Toujours brillant mais renvoyé de temps en temps car mon écolage ne pouvait pas être payé. Malgré tout, j’avais eu des groupes de travail. Parfois, nous avions devancé les profs car dans nos groupes, nous avions travaillé toutes les matières. Anémié, j’avais commencé par voir trouble. Et mes maux de tête étaient accentués. Des jours passèrent, le baccalauréat approchait. Quelque temps avant l’examen, maman a vendu l’un de ses lits pour commencer à payer mon écolage. Quelques jours après, elle avait commencé par vendre certaines des autres choses qui étaient d’une valeur plus grande dans la maison. Mais comme nous étions pauvres !… Malgré tous ses efforts et tous ses sacrifices, il nous manquait 700 dollars. Il ne restait que quelques jours pour l’arrivée du bac.

 

Après des démarchages, maman ne pouvait pas trouver quelqu’un qui aurait pu et voulu l’emprunter ou l’escompter de l’argent. Et voilà qu’il ne manquait que 3 jours. Manman commençait par pleurer. J’avais été poignardé atrocement et très profondément à cause de cela. Elle avait téléphoné le directeur mais hélas, il n’avait pas décroché. Elle avait vite lavé son visage et elle était sortie à destination de l’école. Elle y avait été arrivée et reçue par la secrétaire. Quelques minutes après, elle avait été présentée au directeur. Sans l’écouter entièrement, le directeur lui avait dit : “Ton fils n’aura pas sa fiche tant que vous n’acquittez pas entièrement.” Il s’était levé et laissa maman assise à la direction. Maman, vexée et honte, avait pleuré. Il nous restait qu’un seul jour enfin.

 

Appel sur appel, mais on dirait que la nature s’était dressée contre nous.
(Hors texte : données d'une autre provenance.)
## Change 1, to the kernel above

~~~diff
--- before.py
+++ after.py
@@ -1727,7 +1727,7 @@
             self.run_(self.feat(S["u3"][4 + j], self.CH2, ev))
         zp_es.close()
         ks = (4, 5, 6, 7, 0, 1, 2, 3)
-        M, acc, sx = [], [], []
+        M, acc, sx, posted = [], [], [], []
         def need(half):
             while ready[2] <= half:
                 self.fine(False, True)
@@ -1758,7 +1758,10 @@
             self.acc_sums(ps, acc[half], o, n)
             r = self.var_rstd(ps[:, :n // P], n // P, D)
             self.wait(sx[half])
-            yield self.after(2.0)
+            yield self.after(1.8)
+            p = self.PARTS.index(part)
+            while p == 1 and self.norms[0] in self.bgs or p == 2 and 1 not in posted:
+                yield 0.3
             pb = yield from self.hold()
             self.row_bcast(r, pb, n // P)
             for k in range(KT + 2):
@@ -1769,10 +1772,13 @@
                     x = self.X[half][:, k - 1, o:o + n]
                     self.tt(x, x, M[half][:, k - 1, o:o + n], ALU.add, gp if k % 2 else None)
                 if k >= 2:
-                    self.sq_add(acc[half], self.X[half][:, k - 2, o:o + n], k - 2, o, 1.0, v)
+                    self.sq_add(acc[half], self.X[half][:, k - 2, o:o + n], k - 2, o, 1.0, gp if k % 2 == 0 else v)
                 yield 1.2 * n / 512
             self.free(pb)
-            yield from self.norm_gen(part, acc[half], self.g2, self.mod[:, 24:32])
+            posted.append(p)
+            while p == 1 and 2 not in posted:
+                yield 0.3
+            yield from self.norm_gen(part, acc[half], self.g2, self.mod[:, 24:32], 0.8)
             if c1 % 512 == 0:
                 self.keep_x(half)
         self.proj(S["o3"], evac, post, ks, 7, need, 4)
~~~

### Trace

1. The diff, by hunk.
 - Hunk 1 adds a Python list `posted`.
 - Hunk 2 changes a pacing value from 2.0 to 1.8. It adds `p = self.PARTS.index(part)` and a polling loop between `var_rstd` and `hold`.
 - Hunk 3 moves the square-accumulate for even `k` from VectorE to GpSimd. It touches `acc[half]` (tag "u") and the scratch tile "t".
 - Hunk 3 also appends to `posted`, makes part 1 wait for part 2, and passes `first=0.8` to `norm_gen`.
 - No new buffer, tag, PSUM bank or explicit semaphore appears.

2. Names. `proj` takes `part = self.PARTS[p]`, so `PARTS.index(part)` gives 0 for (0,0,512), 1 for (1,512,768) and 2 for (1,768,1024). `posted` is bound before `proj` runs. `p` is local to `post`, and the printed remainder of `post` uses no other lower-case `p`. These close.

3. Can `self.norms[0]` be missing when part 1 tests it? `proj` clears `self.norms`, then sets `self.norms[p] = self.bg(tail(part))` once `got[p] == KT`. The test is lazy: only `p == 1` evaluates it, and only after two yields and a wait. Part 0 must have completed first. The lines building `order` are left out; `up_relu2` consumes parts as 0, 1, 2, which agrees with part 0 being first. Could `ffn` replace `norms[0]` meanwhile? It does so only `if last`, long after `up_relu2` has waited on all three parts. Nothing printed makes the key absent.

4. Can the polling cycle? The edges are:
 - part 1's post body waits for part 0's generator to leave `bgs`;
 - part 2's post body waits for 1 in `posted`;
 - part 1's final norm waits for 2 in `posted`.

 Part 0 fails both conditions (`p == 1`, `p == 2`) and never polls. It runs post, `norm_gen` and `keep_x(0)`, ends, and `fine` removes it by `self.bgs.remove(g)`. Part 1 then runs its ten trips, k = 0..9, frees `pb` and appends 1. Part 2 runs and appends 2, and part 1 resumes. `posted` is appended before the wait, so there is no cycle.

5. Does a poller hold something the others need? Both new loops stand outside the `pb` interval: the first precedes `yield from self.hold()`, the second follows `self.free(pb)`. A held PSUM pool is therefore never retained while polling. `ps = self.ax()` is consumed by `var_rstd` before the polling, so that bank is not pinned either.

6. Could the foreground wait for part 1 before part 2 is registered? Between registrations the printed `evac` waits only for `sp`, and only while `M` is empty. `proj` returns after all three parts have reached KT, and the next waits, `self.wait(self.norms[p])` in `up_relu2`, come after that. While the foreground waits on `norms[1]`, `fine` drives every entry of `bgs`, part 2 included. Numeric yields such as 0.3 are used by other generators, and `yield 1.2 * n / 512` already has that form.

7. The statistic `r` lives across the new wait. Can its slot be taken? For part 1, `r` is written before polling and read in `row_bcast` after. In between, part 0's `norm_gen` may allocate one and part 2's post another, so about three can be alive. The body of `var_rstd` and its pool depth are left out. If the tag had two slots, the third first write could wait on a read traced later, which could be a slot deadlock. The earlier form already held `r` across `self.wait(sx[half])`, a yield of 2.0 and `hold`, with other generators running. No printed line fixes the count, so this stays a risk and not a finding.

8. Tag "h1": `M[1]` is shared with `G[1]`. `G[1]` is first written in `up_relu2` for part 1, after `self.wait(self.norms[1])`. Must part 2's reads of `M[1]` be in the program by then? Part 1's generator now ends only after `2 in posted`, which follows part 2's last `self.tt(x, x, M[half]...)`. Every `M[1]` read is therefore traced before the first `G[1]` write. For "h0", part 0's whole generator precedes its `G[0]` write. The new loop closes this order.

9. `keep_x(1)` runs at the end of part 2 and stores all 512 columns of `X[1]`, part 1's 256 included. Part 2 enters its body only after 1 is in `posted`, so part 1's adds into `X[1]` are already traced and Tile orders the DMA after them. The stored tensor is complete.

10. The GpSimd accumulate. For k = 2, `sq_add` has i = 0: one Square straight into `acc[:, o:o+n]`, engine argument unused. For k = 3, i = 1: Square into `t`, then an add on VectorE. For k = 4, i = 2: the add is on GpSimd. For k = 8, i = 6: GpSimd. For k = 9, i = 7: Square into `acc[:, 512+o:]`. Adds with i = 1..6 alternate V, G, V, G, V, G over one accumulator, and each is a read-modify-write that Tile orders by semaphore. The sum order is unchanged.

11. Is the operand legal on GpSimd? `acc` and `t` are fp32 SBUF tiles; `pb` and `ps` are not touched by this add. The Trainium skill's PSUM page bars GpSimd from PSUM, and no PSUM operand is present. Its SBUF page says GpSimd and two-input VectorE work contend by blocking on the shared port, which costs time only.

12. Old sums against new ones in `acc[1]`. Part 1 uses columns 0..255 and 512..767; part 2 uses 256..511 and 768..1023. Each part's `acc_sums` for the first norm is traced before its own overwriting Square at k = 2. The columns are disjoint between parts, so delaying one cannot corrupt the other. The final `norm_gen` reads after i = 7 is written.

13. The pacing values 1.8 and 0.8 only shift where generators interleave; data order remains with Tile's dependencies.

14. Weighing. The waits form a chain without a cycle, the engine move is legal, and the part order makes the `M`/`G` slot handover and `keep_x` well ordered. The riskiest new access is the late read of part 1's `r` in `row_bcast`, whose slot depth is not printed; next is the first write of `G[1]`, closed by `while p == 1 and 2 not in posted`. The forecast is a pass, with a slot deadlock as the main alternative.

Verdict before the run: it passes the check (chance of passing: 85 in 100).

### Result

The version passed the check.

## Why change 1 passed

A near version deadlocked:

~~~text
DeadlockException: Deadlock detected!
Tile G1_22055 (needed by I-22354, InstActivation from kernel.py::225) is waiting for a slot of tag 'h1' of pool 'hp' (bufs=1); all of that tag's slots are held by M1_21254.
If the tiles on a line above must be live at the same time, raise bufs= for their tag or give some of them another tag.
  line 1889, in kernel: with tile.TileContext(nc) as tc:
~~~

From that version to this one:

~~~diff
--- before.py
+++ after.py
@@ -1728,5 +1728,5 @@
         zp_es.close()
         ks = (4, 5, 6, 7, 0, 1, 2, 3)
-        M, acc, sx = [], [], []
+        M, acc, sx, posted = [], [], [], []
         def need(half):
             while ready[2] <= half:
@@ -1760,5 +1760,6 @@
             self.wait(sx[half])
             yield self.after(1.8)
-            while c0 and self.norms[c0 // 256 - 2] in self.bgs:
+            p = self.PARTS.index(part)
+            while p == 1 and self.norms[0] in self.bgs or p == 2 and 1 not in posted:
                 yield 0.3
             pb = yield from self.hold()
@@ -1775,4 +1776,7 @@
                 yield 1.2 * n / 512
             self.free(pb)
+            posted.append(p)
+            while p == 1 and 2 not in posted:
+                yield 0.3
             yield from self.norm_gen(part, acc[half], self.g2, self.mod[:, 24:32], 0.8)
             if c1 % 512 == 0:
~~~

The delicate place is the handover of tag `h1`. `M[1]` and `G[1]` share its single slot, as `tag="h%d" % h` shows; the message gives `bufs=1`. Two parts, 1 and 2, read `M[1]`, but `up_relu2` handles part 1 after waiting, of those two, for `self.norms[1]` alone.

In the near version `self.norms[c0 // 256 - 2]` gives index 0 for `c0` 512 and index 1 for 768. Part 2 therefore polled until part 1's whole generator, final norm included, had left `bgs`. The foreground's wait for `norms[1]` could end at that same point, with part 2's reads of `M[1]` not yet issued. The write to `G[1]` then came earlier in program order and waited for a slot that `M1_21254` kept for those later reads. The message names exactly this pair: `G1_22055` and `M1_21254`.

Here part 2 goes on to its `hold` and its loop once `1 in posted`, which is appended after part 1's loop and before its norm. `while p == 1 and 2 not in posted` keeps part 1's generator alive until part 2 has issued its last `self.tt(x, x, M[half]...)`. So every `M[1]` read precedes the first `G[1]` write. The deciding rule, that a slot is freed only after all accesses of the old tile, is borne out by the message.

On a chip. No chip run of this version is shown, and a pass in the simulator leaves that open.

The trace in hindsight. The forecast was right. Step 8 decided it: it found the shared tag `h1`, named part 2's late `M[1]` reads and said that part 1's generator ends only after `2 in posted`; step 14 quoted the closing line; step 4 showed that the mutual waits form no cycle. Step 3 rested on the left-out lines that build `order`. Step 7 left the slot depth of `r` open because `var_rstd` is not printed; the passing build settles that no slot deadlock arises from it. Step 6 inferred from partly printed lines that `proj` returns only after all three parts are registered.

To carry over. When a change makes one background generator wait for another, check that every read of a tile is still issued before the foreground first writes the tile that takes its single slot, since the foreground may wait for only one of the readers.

Maman avait prié mais ses prières semblaient être restées aux alentours de nous. Je lui ai dit : “Maman, tu as beaucoup fait chérie. Mais hélas, je vais perdre l’année scolaire.” On dirait que mes mots l’avaient poignardée car elle avait pleuré beaucoup plus après m’avoir entendu. Je lui ai dit : “Tu es vivante maman, et je suis aussi vivant. Ne te fatigue pas. Perdre une année scolaire ne nous enlève pas la vie pour autant.” Ses larmes avaient été diminuées. Et le jour vint. Maman s’était retournée à la direction mais, on dirait que le directeur donnait plus d’importance à un chien qu’à elle. Et finalement, j’avais perdu le bac. Ce jour-là, elle a pleuré comme quand papa avait avalé son acte de naissance. Ce souvenir ne peut être effacé dans mon coeur.

 

Durant l’année qui allait suivre, j’étais obligé d’aller à l’école le soir et je cherchais quelque chose à faire pour pouvoir payer mes études. Malgré les humiliations, j’avais été lauréat aux examens du baccalauréat. Après, malgré les obstacles de tout genre, mes études étaient prolongées après philo. Et voilà que maintenant je n’ai pas seulement une école mais j’ai des entreprises et je suis très humaniste. Et ceci, j’ignore mon niveau; ce que je sais, c’est que je ne suis pas plus important que qui que ce soit. Ne découragez jamais car les déceptions et les humiliations aident à progresser. Il se peut que votre situation disons vos déceptions n’aient pas eu lieu à cause d’une fiche, mais quoi qu’il soit, soyez assez motivé pour voir les choses d’un oeil hors commun car les obstacles ne font que booster celui qui est motivé. Et ceci dit, il n’y a pas un âge pour réussir. Derrière votre chagrin pourrait se cacher votre joie. Et je tiens à m’adresser à tout le monde: Ne sous-estimez jamais autrui. Nous voyons l’aujourd’hui mais nous n’avons pas l’exactitude du demain. Supportons les uns les autres car on pouvait être à la place la plus minimisée. C’est l’argent qui nous classe mais nous ne sommes qu’humains. Soyons humanistes et optimistes. Soyons sages et agissons avec discernement.